• [Information given]
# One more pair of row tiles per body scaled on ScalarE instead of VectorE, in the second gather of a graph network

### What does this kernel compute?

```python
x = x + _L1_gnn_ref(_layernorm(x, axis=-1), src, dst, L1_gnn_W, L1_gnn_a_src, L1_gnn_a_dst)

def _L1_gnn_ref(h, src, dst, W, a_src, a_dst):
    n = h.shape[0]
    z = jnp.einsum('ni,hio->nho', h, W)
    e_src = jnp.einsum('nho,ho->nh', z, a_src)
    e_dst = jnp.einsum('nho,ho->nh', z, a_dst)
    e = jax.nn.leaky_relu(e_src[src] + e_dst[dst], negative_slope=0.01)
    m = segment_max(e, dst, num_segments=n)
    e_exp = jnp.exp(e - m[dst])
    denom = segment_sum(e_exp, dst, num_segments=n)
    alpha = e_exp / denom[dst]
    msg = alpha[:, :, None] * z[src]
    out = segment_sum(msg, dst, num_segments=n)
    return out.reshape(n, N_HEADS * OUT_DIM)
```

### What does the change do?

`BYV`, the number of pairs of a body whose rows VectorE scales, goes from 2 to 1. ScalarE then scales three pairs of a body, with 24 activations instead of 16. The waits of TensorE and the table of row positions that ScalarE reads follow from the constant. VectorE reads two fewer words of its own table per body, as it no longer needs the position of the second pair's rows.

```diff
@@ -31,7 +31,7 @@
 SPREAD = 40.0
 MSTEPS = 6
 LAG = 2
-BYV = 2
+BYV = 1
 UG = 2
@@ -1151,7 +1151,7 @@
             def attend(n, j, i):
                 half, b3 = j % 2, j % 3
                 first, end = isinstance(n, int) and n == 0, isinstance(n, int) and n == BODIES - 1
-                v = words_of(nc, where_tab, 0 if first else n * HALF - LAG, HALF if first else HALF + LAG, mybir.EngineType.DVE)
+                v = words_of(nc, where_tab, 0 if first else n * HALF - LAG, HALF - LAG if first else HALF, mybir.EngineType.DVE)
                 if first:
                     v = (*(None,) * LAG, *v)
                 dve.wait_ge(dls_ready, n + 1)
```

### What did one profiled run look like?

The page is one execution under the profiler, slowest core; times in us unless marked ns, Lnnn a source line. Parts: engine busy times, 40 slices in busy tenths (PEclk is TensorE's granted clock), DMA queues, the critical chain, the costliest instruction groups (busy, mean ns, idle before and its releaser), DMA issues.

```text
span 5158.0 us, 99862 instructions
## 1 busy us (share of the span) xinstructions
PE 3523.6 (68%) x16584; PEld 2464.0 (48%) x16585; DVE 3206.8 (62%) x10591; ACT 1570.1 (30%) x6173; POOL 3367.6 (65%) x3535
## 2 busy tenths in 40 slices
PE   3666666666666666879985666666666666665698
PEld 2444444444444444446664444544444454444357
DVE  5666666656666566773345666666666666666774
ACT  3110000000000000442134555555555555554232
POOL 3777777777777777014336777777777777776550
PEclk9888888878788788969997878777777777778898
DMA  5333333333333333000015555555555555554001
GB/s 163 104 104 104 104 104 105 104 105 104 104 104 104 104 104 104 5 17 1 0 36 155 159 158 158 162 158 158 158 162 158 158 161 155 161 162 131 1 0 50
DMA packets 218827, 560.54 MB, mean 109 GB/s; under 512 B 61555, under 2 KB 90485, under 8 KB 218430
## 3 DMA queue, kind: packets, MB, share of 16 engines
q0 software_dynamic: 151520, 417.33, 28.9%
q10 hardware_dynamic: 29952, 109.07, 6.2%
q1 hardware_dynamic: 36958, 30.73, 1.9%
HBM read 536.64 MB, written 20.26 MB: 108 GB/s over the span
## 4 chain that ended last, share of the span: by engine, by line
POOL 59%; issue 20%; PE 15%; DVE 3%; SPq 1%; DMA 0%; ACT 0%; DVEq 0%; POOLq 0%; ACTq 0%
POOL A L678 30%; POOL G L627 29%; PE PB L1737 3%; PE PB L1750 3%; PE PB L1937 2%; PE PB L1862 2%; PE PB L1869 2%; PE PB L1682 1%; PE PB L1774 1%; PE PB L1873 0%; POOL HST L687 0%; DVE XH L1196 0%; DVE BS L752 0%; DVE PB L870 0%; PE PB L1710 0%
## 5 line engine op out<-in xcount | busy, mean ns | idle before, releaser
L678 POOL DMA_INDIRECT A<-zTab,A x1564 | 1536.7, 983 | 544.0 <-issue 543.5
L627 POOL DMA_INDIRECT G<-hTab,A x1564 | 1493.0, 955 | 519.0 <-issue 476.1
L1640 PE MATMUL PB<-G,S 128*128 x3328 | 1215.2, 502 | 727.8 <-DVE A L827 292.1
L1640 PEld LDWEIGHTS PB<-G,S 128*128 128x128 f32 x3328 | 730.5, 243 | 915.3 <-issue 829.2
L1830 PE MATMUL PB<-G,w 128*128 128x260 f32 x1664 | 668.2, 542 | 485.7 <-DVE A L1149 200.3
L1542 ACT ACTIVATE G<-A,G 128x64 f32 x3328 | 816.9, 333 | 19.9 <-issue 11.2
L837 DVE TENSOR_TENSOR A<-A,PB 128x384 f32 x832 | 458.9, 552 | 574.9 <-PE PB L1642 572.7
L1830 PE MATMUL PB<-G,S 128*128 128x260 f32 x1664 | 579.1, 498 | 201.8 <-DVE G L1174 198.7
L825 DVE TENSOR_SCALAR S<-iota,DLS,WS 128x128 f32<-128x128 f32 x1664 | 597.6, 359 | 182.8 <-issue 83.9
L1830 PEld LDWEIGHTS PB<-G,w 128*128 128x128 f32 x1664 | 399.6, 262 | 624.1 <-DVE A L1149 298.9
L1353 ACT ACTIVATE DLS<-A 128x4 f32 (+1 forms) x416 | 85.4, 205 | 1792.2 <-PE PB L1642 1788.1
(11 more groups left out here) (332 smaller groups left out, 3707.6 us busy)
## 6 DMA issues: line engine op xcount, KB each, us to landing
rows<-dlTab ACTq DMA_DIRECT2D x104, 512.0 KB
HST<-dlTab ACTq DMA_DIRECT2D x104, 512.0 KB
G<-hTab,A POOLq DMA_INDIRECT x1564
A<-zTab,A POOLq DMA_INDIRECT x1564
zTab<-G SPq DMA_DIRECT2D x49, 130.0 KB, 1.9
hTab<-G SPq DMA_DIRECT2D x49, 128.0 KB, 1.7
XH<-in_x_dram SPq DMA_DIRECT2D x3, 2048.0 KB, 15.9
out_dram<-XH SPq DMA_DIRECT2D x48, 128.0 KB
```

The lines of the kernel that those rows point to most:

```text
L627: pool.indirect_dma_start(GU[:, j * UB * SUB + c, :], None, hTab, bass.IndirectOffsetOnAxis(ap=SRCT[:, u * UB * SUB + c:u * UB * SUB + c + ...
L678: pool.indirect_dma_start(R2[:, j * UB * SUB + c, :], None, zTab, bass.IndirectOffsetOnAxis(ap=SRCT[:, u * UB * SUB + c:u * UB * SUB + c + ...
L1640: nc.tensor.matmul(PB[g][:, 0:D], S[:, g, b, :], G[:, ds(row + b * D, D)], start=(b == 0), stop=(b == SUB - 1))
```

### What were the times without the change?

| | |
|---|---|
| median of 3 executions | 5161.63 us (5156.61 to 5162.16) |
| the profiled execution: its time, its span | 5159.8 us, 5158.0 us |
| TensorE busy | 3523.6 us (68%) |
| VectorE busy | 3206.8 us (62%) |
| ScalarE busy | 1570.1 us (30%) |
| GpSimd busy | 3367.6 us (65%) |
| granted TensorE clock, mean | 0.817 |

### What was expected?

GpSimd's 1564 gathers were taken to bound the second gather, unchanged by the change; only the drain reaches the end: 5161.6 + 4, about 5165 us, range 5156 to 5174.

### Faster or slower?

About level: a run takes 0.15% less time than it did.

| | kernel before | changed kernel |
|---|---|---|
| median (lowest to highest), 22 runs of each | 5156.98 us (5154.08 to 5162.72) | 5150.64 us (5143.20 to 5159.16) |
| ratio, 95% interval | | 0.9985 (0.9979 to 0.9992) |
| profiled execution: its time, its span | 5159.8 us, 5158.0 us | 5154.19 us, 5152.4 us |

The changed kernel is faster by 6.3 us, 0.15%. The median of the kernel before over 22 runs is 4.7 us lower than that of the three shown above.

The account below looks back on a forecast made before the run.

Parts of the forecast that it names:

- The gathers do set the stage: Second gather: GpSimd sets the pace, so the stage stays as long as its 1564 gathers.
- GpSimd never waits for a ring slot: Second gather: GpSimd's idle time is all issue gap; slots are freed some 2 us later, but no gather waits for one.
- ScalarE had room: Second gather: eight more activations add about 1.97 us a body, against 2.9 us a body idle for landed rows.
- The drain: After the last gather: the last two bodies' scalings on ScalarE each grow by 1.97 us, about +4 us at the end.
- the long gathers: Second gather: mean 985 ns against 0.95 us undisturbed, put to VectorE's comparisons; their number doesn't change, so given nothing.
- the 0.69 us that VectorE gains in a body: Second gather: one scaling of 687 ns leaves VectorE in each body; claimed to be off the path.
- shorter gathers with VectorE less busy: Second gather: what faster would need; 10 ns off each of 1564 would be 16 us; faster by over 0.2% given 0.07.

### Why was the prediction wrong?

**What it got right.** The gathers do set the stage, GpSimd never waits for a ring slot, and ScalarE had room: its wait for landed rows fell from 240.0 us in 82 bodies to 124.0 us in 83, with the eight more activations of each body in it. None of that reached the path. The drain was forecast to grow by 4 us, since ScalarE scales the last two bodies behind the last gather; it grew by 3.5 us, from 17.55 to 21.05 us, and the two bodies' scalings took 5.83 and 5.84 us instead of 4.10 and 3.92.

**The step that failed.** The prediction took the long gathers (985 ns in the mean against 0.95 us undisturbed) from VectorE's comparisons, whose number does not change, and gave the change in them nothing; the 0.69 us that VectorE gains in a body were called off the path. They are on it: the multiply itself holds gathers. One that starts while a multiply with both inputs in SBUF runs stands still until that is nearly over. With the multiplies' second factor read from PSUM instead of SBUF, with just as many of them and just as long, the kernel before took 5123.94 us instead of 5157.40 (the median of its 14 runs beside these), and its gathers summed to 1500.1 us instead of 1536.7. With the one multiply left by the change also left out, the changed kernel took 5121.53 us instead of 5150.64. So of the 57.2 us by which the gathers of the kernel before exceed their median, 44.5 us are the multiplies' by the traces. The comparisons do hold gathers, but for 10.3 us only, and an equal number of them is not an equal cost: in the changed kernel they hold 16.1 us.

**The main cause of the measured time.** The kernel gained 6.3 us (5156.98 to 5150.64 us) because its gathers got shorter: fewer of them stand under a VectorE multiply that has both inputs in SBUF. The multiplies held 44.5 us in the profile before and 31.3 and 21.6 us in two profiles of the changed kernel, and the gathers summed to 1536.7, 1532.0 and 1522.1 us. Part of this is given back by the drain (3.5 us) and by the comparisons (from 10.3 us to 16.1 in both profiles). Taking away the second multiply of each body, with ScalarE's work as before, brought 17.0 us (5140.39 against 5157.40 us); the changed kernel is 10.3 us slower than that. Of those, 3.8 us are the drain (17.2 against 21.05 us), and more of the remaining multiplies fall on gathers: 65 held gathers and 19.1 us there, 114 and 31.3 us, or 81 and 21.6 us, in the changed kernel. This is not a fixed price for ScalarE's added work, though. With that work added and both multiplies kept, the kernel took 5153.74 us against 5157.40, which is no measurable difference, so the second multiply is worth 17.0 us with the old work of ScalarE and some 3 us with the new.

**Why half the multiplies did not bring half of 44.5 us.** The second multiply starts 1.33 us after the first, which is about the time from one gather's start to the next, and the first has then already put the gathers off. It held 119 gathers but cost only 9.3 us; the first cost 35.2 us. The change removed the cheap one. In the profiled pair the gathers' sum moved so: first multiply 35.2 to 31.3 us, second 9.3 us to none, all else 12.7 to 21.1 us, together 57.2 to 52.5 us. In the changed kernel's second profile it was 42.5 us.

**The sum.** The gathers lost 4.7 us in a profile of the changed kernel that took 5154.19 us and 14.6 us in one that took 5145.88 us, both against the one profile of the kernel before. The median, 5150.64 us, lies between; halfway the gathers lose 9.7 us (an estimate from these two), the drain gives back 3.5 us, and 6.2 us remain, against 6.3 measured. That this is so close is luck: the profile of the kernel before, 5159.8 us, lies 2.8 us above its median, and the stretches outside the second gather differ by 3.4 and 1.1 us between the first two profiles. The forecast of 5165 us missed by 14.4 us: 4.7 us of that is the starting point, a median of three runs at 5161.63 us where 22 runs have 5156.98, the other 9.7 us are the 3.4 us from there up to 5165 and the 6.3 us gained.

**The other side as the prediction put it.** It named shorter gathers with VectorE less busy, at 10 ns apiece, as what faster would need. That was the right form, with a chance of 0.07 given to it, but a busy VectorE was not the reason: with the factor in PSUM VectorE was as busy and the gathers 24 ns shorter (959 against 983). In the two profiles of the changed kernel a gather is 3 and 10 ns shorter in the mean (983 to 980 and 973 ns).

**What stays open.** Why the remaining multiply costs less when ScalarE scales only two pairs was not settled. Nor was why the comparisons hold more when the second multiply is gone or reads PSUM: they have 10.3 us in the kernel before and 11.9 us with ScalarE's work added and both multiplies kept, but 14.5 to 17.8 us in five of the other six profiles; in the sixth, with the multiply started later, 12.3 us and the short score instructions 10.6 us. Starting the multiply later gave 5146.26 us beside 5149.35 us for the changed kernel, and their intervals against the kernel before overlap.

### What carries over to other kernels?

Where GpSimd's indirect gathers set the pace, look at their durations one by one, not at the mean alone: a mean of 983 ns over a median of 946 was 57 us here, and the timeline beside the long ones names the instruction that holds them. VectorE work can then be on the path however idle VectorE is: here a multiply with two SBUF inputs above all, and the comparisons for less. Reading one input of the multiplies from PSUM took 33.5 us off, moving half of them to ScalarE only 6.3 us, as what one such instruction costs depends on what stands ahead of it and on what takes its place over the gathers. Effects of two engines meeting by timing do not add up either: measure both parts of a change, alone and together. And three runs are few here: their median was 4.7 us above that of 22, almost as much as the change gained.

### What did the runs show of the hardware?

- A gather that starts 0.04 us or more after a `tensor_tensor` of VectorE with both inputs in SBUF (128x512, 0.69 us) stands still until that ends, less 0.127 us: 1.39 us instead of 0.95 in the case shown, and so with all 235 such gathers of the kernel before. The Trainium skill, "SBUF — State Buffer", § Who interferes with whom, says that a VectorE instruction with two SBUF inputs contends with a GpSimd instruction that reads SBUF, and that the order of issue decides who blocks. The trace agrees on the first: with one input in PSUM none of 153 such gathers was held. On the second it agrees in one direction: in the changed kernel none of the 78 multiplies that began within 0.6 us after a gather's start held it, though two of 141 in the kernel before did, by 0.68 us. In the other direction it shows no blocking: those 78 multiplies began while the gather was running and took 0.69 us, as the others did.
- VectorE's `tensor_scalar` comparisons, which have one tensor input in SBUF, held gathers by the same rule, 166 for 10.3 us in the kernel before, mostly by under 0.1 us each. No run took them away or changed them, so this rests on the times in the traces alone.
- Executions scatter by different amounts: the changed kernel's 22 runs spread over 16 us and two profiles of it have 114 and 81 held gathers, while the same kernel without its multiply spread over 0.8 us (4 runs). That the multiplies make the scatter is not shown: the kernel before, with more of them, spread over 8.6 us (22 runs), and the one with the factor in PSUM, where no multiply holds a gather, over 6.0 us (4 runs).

• [About this task] Your answer should be each line from the preceding material in which the word "LDWEIGHTS" occurs.

• [Result for this exercise]
L1640 PEld LDWEIGHTS PB<-G,S 128*128 128x128 f32 x3328 | 730.5, 243 | 915.3 <-issue 829.2
L1830 PEld LDWEIGHTS PB<-G,w 128*128 128x128 f32 x1664 | 399.6, 262 | 624.1 <-DVE A L1149 298.9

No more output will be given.